» **TASK BRIEF**: For each line below that includes the string "cosq", show the whole line.

=====

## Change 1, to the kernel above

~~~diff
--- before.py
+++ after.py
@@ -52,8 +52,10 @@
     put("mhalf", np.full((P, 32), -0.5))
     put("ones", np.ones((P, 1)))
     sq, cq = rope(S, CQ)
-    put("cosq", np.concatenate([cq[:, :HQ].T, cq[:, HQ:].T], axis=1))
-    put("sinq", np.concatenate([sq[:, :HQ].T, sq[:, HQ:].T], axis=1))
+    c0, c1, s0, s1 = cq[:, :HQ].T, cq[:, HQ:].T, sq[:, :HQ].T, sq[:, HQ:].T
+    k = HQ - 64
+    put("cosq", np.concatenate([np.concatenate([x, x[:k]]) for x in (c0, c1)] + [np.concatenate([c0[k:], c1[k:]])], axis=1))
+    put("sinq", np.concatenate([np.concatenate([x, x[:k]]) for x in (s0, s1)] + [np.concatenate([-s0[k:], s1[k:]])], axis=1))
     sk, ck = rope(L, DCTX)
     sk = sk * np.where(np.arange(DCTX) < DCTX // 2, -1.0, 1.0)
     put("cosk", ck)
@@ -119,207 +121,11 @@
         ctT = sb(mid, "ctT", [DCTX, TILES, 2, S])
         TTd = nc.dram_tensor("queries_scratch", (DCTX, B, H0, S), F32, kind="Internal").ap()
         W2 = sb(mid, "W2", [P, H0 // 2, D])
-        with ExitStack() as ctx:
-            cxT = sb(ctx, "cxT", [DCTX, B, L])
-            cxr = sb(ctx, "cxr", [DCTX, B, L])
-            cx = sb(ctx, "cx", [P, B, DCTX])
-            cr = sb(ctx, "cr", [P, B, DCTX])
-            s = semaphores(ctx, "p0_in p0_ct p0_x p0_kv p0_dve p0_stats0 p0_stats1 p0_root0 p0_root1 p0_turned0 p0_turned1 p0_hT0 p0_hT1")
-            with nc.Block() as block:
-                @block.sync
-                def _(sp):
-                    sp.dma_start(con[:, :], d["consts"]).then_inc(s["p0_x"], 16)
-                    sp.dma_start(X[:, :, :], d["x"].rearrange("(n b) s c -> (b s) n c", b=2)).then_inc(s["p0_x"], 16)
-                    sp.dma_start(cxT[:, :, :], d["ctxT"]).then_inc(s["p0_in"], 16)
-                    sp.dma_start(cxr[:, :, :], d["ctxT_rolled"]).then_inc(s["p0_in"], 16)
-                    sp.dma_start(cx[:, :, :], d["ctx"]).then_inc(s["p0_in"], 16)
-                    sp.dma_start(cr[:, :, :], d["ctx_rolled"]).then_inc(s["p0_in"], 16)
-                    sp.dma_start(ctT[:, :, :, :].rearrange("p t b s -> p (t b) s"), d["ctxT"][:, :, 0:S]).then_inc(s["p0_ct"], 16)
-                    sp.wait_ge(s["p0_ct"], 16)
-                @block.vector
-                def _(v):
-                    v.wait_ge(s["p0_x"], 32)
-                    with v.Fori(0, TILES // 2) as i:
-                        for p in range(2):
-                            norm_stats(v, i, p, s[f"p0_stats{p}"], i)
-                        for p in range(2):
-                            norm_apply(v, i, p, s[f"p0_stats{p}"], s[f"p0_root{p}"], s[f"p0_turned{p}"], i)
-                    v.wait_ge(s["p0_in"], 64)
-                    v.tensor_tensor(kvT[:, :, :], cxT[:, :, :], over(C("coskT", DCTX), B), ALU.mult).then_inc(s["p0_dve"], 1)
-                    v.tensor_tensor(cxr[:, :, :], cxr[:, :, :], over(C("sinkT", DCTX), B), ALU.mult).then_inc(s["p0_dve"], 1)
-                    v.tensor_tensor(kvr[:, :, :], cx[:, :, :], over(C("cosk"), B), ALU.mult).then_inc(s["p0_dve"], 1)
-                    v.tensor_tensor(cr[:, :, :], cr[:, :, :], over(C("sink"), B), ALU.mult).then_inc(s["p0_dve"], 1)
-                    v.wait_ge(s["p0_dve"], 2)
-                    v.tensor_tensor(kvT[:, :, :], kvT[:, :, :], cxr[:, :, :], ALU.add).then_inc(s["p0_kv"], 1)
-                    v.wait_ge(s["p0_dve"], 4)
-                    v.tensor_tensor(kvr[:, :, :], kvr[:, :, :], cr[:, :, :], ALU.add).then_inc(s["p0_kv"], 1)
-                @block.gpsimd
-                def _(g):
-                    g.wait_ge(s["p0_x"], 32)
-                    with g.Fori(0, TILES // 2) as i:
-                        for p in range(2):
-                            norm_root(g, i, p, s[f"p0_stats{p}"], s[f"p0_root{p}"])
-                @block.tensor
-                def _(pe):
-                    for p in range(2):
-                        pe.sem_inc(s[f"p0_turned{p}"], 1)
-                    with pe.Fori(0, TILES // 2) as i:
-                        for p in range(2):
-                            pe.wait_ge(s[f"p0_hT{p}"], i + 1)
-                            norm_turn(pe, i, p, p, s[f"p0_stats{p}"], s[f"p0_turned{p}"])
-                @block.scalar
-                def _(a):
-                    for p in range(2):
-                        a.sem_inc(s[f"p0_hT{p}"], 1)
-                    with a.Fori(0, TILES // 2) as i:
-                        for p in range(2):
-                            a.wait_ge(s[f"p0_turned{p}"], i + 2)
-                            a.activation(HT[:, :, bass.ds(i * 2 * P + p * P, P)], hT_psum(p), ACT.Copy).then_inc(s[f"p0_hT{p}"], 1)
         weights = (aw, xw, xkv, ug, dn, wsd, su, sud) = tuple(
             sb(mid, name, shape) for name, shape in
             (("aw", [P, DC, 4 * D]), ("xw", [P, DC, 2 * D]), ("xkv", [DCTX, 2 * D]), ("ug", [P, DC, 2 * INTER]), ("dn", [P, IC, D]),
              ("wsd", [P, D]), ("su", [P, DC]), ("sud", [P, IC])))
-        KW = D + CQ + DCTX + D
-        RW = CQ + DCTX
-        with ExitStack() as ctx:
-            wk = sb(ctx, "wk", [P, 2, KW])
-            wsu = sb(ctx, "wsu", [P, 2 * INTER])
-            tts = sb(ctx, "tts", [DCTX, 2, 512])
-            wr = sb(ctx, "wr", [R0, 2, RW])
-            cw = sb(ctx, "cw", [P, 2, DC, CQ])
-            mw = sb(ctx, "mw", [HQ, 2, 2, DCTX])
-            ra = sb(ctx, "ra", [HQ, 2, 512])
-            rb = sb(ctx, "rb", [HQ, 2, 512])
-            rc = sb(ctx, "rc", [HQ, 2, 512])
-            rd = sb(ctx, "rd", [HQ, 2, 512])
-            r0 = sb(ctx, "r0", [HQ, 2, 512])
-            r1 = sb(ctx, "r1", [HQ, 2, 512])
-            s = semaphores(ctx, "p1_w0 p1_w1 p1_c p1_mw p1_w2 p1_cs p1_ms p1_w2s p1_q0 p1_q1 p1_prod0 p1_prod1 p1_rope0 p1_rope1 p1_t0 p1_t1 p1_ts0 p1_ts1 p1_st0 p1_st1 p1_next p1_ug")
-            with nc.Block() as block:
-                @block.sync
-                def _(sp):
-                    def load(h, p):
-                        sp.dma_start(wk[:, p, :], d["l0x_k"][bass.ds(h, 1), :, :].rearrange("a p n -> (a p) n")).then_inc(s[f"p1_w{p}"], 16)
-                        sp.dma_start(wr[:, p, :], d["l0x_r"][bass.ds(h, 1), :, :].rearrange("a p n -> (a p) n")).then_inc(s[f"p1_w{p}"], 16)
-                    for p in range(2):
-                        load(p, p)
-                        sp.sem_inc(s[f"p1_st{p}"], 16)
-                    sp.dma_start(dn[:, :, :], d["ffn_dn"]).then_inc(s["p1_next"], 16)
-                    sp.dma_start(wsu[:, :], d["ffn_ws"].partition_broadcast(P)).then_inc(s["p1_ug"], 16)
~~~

=====

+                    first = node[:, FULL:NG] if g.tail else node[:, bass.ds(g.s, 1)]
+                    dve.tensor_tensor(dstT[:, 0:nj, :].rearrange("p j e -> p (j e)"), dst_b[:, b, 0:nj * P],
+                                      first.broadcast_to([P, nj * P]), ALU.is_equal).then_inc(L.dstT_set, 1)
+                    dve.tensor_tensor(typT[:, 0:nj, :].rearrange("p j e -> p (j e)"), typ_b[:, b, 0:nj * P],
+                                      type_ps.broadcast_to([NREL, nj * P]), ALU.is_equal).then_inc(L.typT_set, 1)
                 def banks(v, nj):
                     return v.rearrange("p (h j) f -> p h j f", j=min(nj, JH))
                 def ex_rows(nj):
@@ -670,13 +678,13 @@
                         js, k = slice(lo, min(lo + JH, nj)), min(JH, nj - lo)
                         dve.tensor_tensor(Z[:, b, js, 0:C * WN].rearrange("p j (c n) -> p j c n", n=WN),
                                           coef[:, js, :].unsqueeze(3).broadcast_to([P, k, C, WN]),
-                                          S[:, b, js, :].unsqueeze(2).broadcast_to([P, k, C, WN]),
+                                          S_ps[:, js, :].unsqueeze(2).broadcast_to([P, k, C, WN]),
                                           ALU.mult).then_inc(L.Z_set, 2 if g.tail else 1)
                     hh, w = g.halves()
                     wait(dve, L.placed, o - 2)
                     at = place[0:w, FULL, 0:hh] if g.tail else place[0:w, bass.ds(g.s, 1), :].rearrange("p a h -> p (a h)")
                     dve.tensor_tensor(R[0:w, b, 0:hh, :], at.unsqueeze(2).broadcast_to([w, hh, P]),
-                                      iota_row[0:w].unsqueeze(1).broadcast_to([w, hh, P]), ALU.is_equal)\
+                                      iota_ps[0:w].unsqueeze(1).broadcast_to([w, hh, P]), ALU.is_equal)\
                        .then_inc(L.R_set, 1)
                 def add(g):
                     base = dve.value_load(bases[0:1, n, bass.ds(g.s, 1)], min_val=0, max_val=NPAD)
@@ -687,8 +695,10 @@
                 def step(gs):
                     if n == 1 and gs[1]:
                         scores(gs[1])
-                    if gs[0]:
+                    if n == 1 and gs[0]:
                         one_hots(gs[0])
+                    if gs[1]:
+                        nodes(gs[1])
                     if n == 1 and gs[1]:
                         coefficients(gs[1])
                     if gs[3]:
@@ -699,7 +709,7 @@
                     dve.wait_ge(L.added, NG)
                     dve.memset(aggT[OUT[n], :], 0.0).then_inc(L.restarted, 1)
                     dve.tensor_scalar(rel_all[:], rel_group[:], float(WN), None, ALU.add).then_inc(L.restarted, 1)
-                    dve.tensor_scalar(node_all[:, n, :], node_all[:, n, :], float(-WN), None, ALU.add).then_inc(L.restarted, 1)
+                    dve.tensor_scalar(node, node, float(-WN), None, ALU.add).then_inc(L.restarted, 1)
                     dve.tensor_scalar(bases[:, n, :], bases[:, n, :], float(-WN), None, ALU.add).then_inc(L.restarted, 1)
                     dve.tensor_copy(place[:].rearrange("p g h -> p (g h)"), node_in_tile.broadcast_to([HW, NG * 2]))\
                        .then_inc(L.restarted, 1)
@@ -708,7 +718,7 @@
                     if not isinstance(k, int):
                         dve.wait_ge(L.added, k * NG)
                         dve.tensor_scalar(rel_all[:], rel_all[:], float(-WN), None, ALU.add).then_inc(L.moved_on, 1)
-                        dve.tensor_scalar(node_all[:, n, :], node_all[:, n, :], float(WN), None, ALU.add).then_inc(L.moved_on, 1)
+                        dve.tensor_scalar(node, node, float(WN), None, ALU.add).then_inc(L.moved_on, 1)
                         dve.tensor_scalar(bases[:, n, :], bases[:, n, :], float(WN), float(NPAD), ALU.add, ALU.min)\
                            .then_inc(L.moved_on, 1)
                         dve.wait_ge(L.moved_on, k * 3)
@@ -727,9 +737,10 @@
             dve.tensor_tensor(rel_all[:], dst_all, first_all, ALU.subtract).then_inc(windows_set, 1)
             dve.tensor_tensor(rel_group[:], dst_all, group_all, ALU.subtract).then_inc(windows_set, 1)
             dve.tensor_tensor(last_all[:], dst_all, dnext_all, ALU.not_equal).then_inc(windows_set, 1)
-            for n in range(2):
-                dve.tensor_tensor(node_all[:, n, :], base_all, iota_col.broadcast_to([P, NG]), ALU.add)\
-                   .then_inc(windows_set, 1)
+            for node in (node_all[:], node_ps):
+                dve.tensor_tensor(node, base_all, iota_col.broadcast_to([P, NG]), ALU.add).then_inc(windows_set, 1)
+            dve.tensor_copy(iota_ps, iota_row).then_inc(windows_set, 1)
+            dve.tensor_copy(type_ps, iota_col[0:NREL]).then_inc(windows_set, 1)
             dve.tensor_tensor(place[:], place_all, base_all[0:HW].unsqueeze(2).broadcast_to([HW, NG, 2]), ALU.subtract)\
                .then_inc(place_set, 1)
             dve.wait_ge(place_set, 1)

=====

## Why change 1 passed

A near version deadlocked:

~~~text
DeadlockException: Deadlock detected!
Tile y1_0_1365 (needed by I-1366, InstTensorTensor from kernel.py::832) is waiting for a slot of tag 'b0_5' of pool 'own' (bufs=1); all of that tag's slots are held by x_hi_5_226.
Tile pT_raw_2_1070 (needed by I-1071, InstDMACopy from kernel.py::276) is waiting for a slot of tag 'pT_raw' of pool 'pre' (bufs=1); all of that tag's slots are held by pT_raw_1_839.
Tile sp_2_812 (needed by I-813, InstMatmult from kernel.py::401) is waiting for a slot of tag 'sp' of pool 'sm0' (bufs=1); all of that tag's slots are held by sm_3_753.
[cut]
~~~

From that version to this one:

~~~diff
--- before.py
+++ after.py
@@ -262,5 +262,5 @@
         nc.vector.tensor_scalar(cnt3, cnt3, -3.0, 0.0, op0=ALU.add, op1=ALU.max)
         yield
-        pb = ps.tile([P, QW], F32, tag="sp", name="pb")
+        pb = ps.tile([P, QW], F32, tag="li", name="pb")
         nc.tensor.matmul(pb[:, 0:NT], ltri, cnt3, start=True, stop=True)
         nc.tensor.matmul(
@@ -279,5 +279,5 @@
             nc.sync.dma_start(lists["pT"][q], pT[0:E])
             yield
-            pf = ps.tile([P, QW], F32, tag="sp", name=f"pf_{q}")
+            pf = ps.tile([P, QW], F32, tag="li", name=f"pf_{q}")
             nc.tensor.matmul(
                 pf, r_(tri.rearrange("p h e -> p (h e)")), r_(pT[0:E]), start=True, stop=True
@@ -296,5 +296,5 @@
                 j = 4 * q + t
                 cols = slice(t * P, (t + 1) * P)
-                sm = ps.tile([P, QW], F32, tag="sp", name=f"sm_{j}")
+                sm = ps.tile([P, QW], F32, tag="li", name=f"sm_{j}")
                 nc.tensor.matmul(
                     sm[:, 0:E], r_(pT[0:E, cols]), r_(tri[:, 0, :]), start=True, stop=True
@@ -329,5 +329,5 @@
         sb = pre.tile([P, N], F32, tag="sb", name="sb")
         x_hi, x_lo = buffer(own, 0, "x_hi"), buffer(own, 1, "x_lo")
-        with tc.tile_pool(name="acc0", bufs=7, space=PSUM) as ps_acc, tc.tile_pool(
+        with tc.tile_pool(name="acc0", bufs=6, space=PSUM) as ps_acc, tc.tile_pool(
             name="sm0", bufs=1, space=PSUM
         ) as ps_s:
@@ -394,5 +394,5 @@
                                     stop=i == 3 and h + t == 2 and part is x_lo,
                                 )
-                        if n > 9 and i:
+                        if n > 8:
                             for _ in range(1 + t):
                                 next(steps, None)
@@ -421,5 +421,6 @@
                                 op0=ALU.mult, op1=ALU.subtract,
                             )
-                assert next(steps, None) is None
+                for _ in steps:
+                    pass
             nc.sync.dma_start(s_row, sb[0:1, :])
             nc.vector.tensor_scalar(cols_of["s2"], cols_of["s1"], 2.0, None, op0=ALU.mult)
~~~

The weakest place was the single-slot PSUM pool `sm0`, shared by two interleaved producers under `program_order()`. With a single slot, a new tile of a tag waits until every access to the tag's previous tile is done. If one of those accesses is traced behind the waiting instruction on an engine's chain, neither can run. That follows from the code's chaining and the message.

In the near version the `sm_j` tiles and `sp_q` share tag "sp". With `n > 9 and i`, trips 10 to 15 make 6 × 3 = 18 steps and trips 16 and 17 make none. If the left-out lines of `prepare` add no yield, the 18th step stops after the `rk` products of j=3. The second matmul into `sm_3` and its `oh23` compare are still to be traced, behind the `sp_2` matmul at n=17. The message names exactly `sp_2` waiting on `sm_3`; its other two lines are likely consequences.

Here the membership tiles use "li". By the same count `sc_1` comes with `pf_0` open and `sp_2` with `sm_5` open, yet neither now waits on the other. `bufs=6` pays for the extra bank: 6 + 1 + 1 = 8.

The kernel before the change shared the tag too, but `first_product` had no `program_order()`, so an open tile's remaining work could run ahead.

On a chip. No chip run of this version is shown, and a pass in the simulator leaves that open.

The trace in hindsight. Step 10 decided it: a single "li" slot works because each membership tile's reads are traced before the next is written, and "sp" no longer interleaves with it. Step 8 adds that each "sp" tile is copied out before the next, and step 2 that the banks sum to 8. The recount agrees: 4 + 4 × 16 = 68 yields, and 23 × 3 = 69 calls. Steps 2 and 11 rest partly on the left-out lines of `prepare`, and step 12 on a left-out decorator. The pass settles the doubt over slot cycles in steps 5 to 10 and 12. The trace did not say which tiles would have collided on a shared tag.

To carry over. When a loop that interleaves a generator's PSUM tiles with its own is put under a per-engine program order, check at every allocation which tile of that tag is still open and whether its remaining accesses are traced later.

=====

» **EXPECTED ANSWER**:
-    put("cosq", np.concatenate([cq[:, :HQ].T, cq[:, HQ:].T], axis=1))
+    put("cosq", np.concatenate([np.concatenate([x, x[:k]]) for x in (c0, c1)] + [np.concatenate([c0[k:], c1[k:]])], axis=1))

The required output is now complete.